Data below:

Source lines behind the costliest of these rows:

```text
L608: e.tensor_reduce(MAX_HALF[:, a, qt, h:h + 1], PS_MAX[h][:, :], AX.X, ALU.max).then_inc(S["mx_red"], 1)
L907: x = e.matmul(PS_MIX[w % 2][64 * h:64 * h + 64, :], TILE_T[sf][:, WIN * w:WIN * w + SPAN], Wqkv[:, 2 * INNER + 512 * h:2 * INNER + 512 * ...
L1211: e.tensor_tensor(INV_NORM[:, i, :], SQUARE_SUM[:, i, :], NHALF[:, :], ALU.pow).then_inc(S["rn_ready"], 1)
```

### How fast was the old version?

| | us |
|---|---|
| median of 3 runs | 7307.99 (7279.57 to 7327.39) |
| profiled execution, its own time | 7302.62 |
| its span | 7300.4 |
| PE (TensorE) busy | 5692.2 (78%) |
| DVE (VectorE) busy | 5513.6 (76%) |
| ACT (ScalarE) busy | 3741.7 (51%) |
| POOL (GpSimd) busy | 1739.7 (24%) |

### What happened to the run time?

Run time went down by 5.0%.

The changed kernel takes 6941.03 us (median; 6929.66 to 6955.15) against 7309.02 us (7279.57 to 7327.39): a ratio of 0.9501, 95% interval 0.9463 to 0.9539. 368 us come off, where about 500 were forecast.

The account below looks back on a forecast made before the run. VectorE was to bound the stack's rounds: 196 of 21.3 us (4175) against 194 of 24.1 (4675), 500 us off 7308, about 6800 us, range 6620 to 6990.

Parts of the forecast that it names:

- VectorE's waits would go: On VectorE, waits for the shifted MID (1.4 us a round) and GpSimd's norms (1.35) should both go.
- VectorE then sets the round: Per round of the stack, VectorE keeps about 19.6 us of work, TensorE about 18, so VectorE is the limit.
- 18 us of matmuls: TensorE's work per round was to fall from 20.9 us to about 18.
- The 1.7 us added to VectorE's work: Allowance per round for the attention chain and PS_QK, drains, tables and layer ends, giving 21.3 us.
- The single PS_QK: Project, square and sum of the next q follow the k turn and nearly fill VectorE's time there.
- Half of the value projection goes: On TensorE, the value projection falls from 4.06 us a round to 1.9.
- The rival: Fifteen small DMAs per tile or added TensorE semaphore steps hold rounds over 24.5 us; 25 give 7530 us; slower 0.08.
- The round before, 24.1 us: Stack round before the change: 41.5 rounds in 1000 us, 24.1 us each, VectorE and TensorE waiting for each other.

End of Data.

Among the lines above, return those that hold the word "about".

The changed kernel takes 6941.03 us (median; 6929.66 to 6955.15) against 7309.02 us (7279.57 to 7327.39): a ratio of 0.9501, 95% interval 0.9463 to 0.9539. 368 us come off, where about 500 were forecast.
The account below looks back on a forecast made before the run. VectorE was to bound the stack's rounds: 196 of 21.3 us (4175) against 194 of 24.1 (4675), 500 us off 7308, about 6800 us, range 6620 to 6990.
- VectorE then sets the round: Per round of the stack, VectorE keeps about 19.6 us of work, TensorE about 18, so VectorE is the limit.
- 18 us of matmuls: TensorE's work per round was to fall from 20.9 us to about 18.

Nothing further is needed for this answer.